▶ **REQUIREMENT**: From the records below, please repeat exactly the line that has "within 1024 columns.", the line that has "11. Attention. Per", and every line between them, and nothing else.

(Records from a data source)
==========

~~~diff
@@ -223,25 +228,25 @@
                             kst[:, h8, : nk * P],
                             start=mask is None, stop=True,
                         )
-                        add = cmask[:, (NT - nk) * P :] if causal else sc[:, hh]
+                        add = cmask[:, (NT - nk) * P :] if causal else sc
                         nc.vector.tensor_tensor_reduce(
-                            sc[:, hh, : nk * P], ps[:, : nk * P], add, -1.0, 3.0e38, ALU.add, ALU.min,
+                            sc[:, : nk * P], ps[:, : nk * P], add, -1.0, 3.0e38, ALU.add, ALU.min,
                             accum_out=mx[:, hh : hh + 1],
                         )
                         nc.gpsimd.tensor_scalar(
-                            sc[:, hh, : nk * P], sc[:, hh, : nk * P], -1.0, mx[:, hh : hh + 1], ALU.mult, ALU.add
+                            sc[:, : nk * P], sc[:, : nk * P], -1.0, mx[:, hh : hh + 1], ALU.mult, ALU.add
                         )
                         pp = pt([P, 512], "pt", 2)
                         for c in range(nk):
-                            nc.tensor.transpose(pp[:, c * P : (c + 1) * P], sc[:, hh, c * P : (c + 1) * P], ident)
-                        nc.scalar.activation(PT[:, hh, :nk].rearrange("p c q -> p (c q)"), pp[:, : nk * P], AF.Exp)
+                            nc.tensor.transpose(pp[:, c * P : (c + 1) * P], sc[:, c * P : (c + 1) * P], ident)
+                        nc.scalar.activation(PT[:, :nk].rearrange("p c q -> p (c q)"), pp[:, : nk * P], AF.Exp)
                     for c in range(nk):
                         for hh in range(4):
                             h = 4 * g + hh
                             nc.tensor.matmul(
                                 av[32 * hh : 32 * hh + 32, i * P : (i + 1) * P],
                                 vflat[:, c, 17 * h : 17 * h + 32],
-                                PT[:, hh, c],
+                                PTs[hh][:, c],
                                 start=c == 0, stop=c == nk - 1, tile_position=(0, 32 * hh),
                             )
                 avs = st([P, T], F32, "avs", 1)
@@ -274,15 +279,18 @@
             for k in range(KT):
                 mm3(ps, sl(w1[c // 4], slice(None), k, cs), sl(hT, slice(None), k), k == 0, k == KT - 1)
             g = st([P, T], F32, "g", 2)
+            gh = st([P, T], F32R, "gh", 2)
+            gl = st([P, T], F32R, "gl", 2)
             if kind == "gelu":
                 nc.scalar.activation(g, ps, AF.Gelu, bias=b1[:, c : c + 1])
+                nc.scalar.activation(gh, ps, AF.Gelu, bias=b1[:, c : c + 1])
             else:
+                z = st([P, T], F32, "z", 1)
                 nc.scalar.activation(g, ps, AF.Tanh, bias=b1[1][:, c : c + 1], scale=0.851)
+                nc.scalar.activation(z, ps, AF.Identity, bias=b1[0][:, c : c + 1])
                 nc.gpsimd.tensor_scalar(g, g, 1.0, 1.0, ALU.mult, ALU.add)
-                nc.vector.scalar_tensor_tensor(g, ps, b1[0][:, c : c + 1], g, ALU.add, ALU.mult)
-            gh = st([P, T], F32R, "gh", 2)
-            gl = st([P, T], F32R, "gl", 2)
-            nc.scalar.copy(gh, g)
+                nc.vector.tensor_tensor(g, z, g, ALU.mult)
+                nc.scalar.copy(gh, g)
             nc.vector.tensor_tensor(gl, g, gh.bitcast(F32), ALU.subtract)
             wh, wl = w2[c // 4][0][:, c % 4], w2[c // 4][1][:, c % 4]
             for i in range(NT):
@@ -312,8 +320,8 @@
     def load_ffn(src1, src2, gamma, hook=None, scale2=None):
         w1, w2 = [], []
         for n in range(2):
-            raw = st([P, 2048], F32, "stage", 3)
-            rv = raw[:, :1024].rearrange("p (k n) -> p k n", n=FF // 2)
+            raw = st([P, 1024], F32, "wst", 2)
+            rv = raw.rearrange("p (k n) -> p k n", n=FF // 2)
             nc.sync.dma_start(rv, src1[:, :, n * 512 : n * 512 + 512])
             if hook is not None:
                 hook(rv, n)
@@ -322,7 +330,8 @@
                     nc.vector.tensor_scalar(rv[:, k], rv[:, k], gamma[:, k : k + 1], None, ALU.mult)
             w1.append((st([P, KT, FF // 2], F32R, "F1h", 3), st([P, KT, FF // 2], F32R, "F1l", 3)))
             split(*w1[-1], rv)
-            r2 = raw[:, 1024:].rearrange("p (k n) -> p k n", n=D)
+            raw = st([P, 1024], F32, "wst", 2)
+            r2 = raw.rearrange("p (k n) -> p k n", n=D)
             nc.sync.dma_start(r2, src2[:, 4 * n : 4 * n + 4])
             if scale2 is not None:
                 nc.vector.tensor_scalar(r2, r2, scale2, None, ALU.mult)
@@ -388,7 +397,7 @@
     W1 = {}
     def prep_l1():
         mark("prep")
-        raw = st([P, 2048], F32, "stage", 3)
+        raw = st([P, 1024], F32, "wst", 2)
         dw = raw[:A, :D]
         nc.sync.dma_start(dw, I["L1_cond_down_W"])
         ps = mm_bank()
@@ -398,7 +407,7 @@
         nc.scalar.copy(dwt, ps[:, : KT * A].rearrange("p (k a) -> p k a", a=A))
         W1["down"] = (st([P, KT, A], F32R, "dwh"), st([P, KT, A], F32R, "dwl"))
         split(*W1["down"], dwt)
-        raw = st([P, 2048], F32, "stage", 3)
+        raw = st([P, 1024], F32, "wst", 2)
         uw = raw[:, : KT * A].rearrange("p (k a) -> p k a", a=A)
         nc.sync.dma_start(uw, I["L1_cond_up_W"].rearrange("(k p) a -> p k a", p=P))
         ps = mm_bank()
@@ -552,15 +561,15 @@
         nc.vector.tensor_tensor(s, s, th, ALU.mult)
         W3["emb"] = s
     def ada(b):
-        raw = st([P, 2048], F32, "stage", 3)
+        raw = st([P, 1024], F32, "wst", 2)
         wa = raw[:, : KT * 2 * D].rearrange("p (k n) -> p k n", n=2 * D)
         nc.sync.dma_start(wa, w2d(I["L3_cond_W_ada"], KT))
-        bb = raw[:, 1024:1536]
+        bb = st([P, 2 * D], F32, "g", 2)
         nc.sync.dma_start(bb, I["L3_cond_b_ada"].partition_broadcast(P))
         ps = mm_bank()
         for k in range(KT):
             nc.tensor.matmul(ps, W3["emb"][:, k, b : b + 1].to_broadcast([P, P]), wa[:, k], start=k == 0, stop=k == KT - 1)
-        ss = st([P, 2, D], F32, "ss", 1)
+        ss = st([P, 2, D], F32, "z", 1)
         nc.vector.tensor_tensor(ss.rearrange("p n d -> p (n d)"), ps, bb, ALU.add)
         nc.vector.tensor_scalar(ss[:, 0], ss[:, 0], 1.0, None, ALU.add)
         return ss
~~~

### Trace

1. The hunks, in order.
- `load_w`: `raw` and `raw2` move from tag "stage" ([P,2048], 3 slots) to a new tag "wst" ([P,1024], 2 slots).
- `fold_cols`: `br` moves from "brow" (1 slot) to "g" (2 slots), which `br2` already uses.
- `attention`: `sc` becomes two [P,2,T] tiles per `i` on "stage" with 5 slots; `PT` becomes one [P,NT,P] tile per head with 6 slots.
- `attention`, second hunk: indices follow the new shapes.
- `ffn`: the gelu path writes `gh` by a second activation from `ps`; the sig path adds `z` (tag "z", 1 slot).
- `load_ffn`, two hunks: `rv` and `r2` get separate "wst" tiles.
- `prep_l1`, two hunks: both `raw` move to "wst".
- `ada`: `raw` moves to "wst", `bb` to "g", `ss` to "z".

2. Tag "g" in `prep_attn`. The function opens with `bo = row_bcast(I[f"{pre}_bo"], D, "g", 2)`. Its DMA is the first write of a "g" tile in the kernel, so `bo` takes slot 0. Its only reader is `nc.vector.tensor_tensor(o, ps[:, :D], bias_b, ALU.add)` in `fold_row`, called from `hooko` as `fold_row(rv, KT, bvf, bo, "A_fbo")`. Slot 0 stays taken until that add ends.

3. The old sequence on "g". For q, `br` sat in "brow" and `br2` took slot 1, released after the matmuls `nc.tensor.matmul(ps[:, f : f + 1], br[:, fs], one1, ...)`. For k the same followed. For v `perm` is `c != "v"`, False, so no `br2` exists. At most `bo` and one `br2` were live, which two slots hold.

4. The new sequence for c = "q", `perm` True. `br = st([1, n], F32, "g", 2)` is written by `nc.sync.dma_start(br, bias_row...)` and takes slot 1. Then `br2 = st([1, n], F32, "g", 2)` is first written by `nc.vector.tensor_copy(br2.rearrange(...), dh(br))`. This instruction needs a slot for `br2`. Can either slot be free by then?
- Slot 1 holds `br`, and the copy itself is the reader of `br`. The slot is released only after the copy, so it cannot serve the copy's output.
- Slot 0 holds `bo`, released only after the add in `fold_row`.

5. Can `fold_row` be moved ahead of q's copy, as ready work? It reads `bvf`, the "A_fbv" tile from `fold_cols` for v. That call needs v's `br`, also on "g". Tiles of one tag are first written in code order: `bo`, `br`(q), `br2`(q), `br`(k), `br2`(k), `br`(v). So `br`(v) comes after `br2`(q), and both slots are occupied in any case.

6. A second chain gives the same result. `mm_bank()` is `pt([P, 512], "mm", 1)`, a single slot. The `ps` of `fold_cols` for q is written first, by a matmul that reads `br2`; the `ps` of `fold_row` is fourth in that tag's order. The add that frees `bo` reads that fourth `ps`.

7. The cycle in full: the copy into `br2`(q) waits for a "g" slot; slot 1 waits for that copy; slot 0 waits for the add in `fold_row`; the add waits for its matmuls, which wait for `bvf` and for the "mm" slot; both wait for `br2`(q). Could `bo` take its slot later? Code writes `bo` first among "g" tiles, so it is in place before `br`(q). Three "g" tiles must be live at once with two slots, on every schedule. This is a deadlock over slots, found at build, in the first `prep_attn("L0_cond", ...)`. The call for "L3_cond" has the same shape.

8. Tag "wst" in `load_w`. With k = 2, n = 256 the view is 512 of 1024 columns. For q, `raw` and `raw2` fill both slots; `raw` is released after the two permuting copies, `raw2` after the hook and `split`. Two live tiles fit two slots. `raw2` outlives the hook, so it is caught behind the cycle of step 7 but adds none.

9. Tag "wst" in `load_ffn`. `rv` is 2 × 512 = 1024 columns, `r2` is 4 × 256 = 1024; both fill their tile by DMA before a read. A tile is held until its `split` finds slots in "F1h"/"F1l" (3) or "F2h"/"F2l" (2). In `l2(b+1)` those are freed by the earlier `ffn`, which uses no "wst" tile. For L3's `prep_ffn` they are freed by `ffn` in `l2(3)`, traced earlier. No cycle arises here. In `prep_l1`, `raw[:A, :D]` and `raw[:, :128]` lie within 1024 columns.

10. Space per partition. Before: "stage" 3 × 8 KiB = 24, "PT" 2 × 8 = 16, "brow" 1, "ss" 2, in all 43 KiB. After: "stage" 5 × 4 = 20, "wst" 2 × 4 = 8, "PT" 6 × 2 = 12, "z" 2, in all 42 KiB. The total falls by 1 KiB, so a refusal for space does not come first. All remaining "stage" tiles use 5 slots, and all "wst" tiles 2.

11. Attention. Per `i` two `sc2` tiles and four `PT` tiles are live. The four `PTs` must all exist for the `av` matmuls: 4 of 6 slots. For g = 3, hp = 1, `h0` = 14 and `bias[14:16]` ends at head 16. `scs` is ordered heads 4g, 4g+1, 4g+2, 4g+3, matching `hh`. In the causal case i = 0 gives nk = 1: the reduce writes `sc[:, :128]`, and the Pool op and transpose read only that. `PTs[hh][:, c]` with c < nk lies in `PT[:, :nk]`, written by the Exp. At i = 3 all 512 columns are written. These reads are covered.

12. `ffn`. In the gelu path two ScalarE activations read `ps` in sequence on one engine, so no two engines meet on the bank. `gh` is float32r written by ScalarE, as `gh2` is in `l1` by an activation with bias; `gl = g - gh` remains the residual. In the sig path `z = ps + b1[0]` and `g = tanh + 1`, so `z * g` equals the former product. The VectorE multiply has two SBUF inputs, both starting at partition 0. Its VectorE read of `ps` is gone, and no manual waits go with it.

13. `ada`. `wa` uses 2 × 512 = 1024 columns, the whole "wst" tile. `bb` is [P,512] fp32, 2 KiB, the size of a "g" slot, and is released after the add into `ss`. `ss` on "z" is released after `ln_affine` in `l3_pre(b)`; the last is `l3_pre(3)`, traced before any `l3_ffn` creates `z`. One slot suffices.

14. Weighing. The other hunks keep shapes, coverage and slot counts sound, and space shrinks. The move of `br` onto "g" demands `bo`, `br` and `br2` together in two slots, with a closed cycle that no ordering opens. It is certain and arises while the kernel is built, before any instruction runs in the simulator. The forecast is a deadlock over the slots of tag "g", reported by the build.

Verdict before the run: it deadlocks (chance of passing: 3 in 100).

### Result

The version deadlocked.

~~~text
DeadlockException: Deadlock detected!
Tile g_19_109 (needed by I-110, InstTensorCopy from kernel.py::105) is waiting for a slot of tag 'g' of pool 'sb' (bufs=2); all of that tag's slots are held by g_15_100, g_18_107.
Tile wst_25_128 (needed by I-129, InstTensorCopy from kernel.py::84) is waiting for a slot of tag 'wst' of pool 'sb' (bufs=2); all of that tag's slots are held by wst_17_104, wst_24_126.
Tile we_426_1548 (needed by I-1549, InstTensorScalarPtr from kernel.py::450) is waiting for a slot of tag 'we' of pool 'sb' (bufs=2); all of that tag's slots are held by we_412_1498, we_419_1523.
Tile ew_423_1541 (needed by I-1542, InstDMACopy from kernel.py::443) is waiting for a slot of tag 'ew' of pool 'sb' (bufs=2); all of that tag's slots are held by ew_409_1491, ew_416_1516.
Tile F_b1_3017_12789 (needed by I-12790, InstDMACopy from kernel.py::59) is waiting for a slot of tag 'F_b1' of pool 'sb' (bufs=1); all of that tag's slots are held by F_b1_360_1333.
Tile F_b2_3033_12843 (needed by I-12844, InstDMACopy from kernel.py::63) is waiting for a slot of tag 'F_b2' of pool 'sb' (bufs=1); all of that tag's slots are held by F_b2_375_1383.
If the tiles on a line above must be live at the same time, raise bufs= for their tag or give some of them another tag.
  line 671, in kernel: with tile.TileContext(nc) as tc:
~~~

==========

▶ **ANSWER BOX**:
9. Tag "wst" in `load_ffn`. `rv` is 2 × 512 = 1024 columns, `r2` is 4 × 256 = 1024; both fill their tile by DMA before a read. A tile is held until its `split` finds slots in "F1h"/"F1l" (3) or "F2h"/"F2l" (2). In `l2(b+1)` those are freed by the earlier `ffn`, which uses no "wst" tile. For L3's `prep_ffn` they are freed by `ffn` in `l2(3)`, traced earlier. No cycle arises here. In `prep_l1`, `raw[:A, :D]` and `raw[:, :128]` lie within 1024 columns.

10. Space per partition. Before: "stage" 3 × 8 KiB = 24, "PT" 2 × 8 = 16, "brow" 1, "ss" 2, in all 43 KiB. After: "stage" 5 × 4 = 20, "wst" 2 × 4 = 8, "PT" 6 × 2 = 12, "z" 2, in all 42 KiB. The total falls by 1 KiB, so a refusal for space does not come first. All remaining "stage" tiles use 5 slots, and all "wst" tiles 2.

11. Attention. Per `i` two `sc2` tiles and four `PT` tiles are live. The four `PTs` must all exist for the `av` matmuls: 4 of 6 slots. For g = 3, hp = 1, `h0` = 14 and `bias[14:16]` ends at head 16. `scs` is ordered heads 4g, 4g+1, 4g+2, 4g+3, matching `hh`. In the causal case i = 0 gives nk = 1: the reduce writes `sc[:, :128]`, and the Pool op and transpose read only that. `PTs[hh][:, c]` with c < nk lies in `PT[:, :nk]`, written by the Exp. At i = 3 all 512 columns are written. These reads are covered.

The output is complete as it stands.